- Type: Formation
- Unit of: Thames Group
- Sub-units: Swanscombe Member, Tilehurst Member, Harwich Member, Oldhaven Beds, Blackheath Member, Hales Clay
- Underlies: London Clay Formation
- Overlies: Lambeth Group
- Thickness: <2-24 m

Lithology
- Primary: sand, silt & clay
- Other: gravel

Location
- Region: southeastern England
- Country: United Kingdom
- Extent: London Basin

Type section
- Named for: Harwich

= Harwich Formation =

The Harwich Formation is a geological formation found in the London Basin of southeastern England. It is Ypresian (early Eocene) in age. It lies unconformably on the Lambeth Group over most of its extent, but may overlie either the Thanet Formation or the Chalk Group to the south. It is overlain by the London Clay Formation.

==Subdivision==
The formation is subdivided into several members.

===Swanscombe Member===
The Swanscombe Member is the youngest member recognised within the Harwich Formation. It is a thin unit, generally less than 2 m thick, but shows a northward increase up to greater than 10 m locally. It is glauconitic, generally markedly so. Lithologically it consists of a mixture of sands, silts and clays, locally with shells and lignite. It typically has a gravelly base. It was deposited in a mid to inner shelf marine environment.

===Tilehurst Member===
The Tilehurst Member is regarded as a local variant of the Oldhaven Member by the BGS but as a separate unit by other workers. It is found to the west and northwest of London. It consists of glauconitic silt, sandy silt and sandy clayey silt, with sand layers in the form of thin laminae. The unit is typically about 2 m thick but reaches a maximum of 7 m. It was deposited in an inner shelf marine environment.

===Harwich/Wrabness Member===
The Harwich Member is regarded as obsolete by the BGS, being replaced by the Wrabness Member. The Wrabness Member is subdivided into a lower Unit A and an upper Unit B. Unit A consists of tuffaceous clayey silts and silty clays, with many layers of tephra. The upper boundary with Unit B is an apparent disconformity. Unit B consists of fine-grained sand with layers of clay, affected by bioturbation. The Wrabness Member reaches a maximum thickness of 24 m.

===Oldhaven Member===
The Oldhaven Member is dominantly a fine-grained glauconitic sand with cross-bedding, lamination and evidence of bioturbation.

===Blackheath Member===
The Blackheath Member is a distinctive unit that has been proposed to be raised to formation status.

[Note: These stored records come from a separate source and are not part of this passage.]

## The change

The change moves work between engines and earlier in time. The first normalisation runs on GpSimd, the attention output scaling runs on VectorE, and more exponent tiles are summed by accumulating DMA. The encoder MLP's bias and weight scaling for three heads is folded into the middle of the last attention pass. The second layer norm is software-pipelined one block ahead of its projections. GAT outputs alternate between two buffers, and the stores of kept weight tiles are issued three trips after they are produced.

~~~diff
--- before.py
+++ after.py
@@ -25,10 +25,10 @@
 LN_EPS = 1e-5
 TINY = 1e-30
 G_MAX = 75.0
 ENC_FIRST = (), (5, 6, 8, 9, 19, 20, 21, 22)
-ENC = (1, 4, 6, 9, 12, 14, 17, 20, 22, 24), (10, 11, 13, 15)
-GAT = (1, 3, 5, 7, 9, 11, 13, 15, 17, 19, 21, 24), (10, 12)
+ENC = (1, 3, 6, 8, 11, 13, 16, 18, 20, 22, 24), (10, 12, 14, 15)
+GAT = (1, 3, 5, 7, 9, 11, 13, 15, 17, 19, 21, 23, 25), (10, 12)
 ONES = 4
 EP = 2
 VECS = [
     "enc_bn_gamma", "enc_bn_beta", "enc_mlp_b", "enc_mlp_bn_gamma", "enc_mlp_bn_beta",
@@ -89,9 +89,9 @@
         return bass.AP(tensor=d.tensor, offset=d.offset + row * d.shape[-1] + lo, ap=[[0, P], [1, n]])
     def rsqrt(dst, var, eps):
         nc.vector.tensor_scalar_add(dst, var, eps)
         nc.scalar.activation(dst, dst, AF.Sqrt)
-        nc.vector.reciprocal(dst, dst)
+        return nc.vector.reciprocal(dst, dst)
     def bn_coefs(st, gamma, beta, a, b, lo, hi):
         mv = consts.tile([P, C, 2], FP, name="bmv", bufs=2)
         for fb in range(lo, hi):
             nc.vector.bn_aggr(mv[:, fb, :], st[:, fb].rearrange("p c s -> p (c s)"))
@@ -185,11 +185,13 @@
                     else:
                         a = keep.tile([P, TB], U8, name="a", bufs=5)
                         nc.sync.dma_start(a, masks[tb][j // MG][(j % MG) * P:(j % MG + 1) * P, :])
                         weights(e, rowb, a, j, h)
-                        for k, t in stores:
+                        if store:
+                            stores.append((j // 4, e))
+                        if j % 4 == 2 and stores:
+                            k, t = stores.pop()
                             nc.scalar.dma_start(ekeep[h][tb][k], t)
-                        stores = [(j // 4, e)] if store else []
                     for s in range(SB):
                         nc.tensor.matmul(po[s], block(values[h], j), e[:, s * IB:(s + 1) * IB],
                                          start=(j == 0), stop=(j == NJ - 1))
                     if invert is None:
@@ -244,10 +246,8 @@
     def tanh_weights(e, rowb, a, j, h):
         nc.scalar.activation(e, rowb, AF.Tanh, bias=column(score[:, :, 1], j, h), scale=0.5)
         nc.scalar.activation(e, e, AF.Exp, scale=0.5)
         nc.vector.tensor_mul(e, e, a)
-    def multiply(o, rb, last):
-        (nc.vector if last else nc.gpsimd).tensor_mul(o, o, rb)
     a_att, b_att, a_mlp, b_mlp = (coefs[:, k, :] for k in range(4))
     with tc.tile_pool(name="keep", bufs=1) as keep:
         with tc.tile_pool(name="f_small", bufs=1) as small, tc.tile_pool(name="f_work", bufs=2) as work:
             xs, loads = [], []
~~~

===Hales Clay/Orwell Member===
The Hales Clay Member is regarded as obsolete by the BGS, being replaced with the Orwell Member. The Orwell Member is itself subdivided into three parts, known, from the base, as units A, B and C. Unit A consists of up to 1 m of fine-grained glauconitic sands with black gravel and some fossil fragments at the base. Unit B conformably overlies Unit A, consisting of up to 1.75 m of bioturbated silty sands and sandy clayey silts, locally with broken shells and dark clay laminae. Unit C, up to 2.5 m in thickness, consists of tuffaceous sandy silt with fine sand laminae.

==Use==
Gravels and sands of the Blackheath member were at one time extensively quarried across Blackheath. Of the numerous quarries, only two remain relatively untouched, with the remainder being infilled either with rubble from bomb-damaged areas in the Second World War or from the laying of sewers across Blackheath. On the northeast side of the Heath, Vanbrugh Pits exposes the typical black flint pebbles in the sides and on the base of the old quarry. On the southwestern edge of the Heath, Eliot Pits were quarried down to the base of the Harwich Formation, the top of the underlying Lambeth Group.